Rasulullah (SAV)’in kendisi devlet başkanı olduğu gibi
ordunun da asıl komutanı idi. Kendisi çok zaman fetih yapmak
için hazırladığı ordunun başında idi. Bedir, Uhud,
Hendek, Beni Mustalak, Huneyn, Taif, Hayber, Kureyze oğulları,
Nadir oğulları, Tebük ve diğer savaşlara katılıp
komutanlık yaptı. Gitmediği savaşlar da vardı, fakat
kendisi komutanları tayin ediyor ve azlediyordu. Meselâ; Mute
Savaşına katılmadı, fakat o savaşın komutanlarını
kendisi tayin etti. Raşidî halifeler, Ebu Bekir, Ömer, Osman
ve Ali de aynı şekilde hareket ettiler.
Bu nedenle ordu, devletin bir müessesi olup, halifenin emri
altında bulunur, halife ordunun emri altında bulunmaz.!. Yoksa
o zaman halife olamaz ve onun azli gerekli olur. Çünkü halife
devletin bütün işlerini şeriata göre kendi iradesiyle
yürütemez ise aciz sayılır. O zaman onun azli iktiza eder.
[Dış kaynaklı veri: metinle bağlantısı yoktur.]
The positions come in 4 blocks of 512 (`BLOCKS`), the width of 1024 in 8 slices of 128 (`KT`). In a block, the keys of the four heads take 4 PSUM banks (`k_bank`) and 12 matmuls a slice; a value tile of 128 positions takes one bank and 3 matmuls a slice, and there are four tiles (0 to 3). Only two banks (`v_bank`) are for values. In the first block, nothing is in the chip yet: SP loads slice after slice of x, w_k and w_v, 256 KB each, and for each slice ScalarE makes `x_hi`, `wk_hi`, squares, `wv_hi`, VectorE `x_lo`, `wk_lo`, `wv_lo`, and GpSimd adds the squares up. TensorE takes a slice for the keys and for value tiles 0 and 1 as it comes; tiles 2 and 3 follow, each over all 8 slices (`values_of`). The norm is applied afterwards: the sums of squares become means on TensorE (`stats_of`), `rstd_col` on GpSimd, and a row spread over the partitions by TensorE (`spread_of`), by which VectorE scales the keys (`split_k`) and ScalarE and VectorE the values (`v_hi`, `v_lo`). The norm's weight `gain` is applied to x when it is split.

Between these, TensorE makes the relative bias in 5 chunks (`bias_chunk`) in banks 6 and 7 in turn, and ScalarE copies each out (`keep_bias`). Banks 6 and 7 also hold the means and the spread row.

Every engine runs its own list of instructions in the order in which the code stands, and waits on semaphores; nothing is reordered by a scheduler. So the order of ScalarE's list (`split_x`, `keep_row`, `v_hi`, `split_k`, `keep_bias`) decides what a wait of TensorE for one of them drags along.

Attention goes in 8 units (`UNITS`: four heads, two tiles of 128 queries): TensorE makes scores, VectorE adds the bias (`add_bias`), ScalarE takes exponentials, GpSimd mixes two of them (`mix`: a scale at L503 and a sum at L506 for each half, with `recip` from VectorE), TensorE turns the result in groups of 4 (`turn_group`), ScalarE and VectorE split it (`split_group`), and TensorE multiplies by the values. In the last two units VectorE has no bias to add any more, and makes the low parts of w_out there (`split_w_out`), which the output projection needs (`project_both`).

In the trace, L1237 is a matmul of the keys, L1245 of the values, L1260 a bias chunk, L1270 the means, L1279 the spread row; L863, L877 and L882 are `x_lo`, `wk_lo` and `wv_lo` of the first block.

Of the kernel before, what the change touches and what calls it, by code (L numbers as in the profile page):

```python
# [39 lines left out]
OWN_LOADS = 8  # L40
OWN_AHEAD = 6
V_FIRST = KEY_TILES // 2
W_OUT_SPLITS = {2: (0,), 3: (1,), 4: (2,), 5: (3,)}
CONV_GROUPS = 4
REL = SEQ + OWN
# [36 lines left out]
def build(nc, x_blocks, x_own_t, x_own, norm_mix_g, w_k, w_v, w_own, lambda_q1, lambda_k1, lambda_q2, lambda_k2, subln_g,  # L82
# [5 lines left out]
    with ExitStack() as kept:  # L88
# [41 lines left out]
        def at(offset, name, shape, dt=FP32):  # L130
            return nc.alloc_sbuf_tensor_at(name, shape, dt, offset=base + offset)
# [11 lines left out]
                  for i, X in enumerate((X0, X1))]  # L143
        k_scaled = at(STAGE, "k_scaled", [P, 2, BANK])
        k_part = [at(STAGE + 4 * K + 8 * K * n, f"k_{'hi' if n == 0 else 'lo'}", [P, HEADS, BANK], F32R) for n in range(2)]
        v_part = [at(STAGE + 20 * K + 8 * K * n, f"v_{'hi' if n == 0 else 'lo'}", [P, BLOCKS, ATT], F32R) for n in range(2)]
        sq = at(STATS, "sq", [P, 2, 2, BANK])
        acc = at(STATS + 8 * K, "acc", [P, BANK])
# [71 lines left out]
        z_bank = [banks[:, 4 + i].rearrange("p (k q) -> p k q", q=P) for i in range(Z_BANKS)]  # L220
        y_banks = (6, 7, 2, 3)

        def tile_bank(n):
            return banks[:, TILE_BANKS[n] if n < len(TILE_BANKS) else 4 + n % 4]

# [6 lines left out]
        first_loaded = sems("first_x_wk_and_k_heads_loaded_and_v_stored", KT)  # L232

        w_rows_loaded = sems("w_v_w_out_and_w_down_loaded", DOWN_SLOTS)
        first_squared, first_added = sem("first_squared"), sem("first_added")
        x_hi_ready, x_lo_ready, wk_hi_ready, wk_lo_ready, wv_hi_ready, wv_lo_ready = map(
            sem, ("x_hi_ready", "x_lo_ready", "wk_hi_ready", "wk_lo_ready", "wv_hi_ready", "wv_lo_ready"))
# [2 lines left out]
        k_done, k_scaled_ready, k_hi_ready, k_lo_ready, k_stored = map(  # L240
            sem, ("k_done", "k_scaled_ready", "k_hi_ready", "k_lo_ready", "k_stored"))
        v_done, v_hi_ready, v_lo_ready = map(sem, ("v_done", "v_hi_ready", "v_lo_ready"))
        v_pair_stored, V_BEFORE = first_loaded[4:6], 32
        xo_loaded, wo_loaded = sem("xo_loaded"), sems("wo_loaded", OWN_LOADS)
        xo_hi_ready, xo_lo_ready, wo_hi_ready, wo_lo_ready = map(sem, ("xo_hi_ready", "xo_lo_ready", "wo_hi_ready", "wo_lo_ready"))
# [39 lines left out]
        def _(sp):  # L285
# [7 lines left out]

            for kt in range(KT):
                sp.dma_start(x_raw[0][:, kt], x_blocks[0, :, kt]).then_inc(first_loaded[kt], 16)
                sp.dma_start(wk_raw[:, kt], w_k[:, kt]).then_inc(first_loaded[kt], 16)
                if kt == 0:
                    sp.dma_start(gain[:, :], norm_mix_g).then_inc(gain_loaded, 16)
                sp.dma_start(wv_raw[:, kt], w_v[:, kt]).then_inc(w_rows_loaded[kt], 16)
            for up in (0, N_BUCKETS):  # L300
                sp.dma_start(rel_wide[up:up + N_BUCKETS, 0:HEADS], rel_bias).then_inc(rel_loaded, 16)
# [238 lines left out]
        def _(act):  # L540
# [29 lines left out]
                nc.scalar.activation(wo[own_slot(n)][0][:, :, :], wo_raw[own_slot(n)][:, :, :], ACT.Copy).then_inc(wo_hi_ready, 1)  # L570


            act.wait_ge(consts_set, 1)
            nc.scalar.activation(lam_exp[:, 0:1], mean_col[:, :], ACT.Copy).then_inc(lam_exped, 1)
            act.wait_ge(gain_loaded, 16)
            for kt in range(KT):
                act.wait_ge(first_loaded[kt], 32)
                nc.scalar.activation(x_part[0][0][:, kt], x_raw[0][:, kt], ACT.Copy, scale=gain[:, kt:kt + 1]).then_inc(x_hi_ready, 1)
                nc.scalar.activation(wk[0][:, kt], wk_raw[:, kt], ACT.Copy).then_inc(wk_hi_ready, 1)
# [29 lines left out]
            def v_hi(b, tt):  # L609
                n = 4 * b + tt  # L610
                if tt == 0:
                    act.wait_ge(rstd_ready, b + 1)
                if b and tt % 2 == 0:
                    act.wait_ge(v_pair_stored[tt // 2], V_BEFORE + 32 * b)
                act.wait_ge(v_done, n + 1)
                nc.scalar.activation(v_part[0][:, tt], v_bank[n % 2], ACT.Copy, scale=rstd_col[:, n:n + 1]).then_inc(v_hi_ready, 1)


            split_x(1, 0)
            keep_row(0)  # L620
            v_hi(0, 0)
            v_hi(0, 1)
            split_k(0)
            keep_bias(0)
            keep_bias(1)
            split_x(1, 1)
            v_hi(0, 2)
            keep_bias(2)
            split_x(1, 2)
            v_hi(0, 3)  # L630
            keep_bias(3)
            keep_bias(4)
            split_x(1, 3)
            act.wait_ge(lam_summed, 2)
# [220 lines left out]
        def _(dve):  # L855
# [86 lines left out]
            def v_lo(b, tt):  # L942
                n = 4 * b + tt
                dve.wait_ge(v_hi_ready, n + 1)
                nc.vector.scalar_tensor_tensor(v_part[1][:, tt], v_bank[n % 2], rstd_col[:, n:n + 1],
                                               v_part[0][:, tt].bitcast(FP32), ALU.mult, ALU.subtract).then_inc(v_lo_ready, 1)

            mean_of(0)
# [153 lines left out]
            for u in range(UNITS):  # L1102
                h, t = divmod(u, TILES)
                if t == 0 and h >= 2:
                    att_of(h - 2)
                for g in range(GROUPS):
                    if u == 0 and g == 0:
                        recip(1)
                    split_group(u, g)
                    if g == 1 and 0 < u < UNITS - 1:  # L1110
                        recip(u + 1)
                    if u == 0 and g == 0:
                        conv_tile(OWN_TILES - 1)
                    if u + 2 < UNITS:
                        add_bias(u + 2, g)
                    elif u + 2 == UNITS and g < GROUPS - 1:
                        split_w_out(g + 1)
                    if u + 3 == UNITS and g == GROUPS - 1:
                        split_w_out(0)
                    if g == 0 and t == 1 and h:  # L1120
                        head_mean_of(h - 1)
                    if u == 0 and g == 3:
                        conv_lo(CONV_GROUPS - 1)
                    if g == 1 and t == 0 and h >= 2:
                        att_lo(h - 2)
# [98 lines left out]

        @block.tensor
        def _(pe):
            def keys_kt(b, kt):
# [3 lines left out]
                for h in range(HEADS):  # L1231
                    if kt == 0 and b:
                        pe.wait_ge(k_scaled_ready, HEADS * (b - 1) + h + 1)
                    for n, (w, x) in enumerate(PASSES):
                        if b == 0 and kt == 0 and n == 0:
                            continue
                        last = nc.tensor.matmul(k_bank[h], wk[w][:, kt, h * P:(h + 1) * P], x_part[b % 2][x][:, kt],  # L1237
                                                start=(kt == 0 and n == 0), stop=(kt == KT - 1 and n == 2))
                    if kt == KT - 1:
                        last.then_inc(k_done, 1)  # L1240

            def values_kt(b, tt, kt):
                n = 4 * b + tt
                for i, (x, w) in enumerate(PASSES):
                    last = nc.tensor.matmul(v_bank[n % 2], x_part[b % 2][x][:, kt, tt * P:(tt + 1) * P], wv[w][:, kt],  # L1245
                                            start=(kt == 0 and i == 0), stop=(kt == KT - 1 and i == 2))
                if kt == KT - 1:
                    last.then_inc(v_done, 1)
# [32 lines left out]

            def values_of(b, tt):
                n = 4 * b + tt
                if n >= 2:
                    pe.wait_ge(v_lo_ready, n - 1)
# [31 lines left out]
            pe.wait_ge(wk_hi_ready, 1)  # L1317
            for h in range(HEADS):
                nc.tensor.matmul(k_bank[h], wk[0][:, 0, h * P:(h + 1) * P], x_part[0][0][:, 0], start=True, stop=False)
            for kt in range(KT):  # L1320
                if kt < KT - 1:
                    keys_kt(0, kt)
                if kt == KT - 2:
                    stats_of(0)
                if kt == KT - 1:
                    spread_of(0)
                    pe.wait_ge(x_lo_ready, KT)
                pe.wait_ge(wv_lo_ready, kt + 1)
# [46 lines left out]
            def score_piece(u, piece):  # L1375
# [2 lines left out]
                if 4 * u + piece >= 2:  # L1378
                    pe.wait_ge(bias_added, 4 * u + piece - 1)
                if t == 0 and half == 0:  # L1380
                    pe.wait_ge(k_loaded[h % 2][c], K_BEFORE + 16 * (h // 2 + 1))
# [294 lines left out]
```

Mezalim Mahkemesi, önce halifeyi uyarır, acizliğinden
kurtulması için ikaz gönderir ve bunun için kısa bir müddet
tayin eder. Bu müddet içerisinde, ordu gibi kendisine musallat
olanlardan kurtulamaz ise onun azline karar verir. Bir kaç
polisi ona gönderir, onu dârül halife’den (halifenin
karargâhı) alır evine gönderir. Eğer direnirse, zorla
oradan alınır ve belli bir zaman için hapiste tutulur. Ondan
sonra Ümmet Meclisi’ne yeni halifeyi tesbit etmesi ve sınırlandırması
için talimat verir. Çünkü İslâm’da, halife adaylarını
tesbit etme ve sınırlandırma yetkisi Ümmet Meclisi’ne
aittir. Bu meclis, Müslümanlardan seçilmiş olmalıdır.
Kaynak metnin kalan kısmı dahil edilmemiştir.